Consumer goods companies--those that sell items ranging from food and clothing to soaps and appliances--expect the government to announce measures to curb price rise and boost demand in the upcoming budget.
Measures like tax relief for the middle class, reduced import duties on key components, and increased government spending on rural development are expected to revive consumption, which has been hit by high inflation, particularly among lower-income households.
"A lot has been discussed on the moderation in urban consumption due to rising inflation, especially in food, so we anticipate this budget to address these challenges through measures which could bring some relief to consumers. We expect continued emphasis on rural upliftment, with investments towards infrastructure development, technology upgradation, strengthening of rural distribution networks and employment generation…These actions will directly and indirectly also enable new job opportunities," said Saugata Gupta, managing director and chief executive officer, Marico Ltd.
Also read | FMCG Q3 preview: Rural consumption holds up, but urban slump may weigh on consumer goods companies
Finance minister Nirmala Sitharaman will present the Union budget on 1 February.
Appliance makers on the other hand are seeking concessions on import duties for key components as well as steps to boost domestic manufacturing for electronics such as air conditioners.
For instance, current basic customs duty (BCD) on open cell under the Import of Goods at Concessional Rate of Duty (IGCR) scheme is 5%. Open cell is a thin-film transistor crystal display that is used in the manufacturing of LED and LCD TVs.
“There is no manufacturer of open cell available currently in India and IGCR benefit was available till 31st March 2024. Since there are no manufacturers for these in India, the basic customs duty is recommended to be reduced from 5% to 0%, as well as the IGCR benefit to be extended to support the manufacture of the end product,” said Manish Sharma, chairman, Panasonic Life Solutions India and South Asia.
He added that in order to discourage imports and encourage domestic manufacturing of air conditioners, BCD should be increased to 30% from the current 20%.
Most companies said tax relief measures for the middle-class and salaried classes could help lift demand, especially in urban India.
"Simplification and rationalization of the tax regime will also ease compliance, reduce operational costs, and strengthen supply chains, benefiting the industry and consumers alike,” said Marico's Gupta.
“Oil prices are on the boil and the government can do something to rein in food inflation. Palm oil prices have shot up since there is little domestic supply, and India relies largely on imports. We also expect more spending on the agriculture sector along with greater focus on job creation,” said Mayank Shah, senior category head, Parle Products.
In September, India raised the basic import tax on crude and refined edible oils. Basic customs duty on crude soybean oil, crude palm oil, and crude sunflower oil was hiked to 20% from 0%, resulting in an effective duty rate of 27.5% on crude oils. Similarly, the basic customs duty on refined palm oil, refined sunflower oil, and refined soybean oil has been raised to 32.5% from 12.5%, with an effective duty rate of 35.75% on refined oils.

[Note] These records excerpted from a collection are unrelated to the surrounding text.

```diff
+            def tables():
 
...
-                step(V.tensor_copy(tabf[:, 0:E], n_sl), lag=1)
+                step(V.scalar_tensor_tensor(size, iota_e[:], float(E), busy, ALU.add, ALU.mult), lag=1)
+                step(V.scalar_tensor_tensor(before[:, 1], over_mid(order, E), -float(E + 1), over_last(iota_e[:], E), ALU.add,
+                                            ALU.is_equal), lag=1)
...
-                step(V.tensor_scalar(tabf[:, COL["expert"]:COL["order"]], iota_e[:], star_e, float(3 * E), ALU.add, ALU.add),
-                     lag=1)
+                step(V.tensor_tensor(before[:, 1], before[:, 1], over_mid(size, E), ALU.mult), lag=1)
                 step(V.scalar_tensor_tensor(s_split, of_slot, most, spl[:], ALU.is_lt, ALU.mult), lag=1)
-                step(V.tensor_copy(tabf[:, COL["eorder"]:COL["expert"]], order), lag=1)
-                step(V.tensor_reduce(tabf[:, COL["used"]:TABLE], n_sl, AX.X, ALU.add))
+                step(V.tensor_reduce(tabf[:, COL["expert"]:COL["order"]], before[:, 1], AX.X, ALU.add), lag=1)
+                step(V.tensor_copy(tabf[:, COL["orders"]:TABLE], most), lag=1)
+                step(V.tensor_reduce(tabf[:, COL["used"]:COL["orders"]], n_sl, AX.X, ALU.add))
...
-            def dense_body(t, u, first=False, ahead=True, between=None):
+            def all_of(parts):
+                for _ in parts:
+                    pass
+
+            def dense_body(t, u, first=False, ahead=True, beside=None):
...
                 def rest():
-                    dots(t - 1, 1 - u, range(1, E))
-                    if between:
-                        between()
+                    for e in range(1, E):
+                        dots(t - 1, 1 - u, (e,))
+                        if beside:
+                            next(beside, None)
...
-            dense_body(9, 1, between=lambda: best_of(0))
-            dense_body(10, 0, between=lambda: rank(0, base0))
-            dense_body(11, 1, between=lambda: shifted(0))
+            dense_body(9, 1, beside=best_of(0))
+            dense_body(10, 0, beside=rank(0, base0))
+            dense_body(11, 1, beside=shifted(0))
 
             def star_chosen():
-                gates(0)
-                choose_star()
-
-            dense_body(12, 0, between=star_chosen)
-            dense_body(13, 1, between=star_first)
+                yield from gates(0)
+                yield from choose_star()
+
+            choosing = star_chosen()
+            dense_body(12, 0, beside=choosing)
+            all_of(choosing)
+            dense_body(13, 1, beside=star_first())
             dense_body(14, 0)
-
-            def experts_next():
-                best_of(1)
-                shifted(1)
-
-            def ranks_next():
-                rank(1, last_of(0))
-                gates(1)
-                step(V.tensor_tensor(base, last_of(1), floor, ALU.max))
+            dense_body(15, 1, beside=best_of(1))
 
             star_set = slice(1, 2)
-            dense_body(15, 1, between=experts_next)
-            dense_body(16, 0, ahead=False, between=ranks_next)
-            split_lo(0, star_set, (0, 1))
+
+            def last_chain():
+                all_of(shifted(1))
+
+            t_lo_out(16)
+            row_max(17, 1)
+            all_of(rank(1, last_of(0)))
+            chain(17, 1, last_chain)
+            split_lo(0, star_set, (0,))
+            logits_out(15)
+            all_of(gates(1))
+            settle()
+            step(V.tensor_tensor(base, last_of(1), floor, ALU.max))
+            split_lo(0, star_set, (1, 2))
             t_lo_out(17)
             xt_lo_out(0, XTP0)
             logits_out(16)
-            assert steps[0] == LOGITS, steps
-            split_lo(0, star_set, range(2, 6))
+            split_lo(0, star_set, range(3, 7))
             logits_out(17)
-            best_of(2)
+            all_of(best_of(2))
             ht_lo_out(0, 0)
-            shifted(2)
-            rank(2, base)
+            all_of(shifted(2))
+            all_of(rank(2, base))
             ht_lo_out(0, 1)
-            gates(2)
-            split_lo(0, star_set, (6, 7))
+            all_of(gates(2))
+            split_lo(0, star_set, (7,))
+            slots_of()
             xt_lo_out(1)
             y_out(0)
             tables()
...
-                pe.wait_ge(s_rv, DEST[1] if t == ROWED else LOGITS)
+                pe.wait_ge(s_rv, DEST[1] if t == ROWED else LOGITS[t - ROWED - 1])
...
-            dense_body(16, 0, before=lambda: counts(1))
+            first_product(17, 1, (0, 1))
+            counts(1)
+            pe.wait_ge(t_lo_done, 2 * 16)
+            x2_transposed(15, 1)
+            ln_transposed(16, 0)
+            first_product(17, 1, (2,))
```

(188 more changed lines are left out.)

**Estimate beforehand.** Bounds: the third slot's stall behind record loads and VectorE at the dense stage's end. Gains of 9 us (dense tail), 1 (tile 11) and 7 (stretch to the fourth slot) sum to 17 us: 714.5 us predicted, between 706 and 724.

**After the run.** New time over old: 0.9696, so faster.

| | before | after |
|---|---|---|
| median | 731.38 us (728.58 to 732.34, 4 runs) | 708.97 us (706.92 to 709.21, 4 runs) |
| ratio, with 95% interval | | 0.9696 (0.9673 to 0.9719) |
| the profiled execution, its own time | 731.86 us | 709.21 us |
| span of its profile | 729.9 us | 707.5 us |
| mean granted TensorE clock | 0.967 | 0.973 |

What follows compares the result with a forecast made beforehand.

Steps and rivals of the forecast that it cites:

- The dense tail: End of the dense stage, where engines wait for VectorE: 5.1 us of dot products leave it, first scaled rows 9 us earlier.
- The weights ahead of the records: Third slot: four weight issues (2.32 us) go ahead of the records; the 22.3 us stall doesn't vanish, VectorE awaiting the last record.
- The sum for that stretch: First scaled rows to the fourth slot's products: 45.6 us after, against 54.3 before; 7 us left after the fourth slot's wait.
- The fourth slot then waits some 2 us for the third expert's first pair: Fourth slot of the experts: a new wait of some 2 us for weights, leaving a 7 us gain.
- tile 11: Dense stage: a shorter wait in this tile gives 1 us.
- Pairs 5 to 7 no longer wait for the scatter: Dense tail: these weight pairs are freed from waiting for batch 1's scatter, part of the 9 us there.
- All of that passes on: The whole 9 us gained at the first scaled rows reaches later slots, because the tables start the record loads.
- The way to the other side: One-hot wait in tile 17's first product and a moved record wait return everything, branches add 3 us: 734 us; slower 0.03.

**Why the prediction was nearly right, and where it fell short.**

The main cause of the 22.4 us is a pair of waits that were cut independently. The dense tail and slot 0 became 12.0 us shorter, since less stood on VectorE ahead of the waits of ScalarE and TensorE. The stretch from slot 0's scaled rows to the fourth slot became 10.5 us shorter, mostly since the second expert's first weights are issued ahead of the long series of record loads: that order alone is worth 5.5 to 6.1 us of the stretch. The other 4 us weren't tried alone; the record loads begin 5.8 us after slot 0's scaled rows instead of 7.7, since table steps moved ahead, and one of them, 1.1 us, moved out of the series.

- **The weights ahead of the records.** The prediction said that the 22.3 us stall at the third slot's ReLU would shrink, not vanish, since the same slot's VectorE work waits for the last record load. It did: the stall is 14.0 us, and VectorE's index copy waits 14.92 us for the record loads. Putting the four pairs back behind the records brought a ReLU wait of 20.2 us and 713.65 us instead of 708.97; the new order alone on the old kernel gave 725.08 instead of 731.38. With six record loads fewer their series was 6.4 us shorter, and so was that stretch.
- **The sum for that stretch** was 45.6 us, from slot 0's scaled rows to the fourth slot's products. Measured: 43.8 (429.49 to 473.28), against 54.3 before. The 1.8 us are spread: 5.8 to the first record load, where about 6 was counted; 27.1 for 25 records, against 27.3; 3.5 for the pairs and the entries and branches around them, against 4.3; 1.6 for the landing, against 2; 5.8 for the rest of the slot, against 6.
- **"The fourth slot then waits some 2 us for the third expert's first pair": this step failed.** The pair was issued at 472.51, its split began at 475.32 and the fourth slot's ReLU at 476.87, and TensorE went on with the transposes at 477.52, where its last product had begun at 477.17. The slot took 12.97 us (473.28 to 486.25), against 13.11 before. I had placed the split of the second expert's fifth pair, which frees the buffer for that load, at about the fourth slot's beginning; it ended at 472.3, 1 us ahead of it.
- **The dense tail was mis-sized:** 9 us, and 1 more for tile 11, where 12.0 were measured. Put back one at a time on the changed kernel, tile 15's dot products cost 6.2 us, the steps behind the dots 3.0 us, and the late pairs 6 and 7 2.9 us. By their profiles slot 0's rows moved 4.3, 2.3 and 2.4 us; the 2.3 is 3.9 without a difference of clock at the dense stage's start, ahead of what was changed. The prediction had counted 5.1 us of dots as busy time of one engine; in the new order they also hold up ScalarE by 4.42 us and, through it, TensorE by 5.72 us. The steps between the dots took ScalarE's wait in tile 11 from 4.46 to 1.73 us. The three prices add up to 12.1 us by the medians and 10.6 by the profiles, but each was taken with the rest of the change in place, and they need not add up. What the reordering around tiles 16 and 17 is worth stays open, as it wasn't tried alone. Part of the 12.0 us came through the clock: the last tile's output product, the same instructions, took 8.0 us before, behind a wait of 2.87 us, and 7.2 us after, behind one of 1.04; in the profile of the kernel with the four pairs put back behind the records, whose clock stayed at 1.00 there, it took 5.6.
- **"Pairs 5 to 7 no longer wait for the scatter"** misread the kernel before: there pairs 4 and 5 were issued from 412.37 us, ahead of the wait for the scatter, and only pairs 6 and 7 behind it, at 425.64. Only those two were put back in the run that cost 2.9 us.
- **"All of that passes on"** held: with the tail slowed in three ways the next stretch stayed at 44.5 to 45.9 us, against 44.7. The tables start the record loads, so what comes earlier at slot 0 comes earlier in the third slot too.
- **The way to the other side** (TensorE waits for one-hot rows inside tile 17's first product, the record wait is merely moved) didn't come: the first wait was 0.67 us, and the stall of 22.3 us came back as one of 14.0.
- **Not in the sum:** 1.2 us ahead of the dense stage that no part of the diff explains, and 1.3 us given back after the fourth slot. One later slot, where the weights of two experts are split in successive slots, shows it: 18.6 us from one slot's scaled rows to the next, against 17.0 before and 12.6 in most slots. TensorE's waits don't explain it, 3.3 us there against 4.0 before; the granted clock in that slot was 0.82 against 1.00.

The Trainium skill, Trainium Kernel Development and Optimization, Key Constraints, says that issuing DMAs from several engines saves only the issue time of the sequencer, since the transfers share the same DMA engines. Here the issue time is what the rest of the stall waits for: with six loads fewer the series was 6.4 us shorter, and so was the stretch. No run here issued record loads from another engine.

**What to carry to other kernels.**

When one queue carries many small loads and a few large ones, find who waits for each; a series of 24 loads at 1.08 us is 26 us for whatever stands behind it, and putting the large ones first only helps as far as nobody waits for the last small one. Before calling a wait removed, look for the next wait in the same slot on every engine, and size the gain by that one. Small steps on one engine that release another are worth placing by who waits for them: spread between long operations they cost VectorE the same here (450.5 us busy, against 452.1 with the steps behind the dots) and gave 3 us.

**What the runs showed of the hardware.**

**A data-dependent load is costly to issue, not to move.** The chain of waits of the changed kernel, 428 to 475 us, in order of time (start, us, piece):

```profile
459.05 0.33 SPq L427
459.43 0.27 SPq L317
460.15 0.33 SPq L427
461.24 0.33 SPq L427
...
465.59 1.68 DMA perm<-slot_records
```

This has prompted companies to pass on price hikes to consumers.
Urban consumption has been under pressure over the past few quarters on account of high inflation; this is especially true in the lower end of the consuming class that is curbing spending.
The October-December quarter saw a noticeable decline in sales volume growth of FMCG companies in urban areas, with the mass-market segment dropping by over 10% in key metropolitan cities, said Anand Ramanathan, partner, and consumer products and retail sector leader, Deloitte India.
"As a result, the government should relax the basic income tax exemption limit under the old regime from ₹2.5 lakh to ₹3.5 lakh and raise the standard deduction under the new tax regime from ₹50,000 to ₹75,000. This is expected to lead to a 5–7% increase in disposable income for middle-income households and could lead to a 6% rise in consumer spending on FMCG and other essential goods. This is expected to contribute to a 0.7% growth in GDP directly,” he said.
Ramanathan said the government could expand the scope of the production-linked incentive (PLI) scheme to include high-demand sub-sectors within the consumer goods industry, such as home appliances, personal care products and small consumer electronics.
“The expanded policy should include simplified application processes, measurable performance-linked benchmarks and targeted benefits for MSMEs to enhance participation across all tiers of the manufacturing ecosystem. This expansion should also focus on facilitating backward integration and encouraging investments in export-oriented manufacturing,” he added.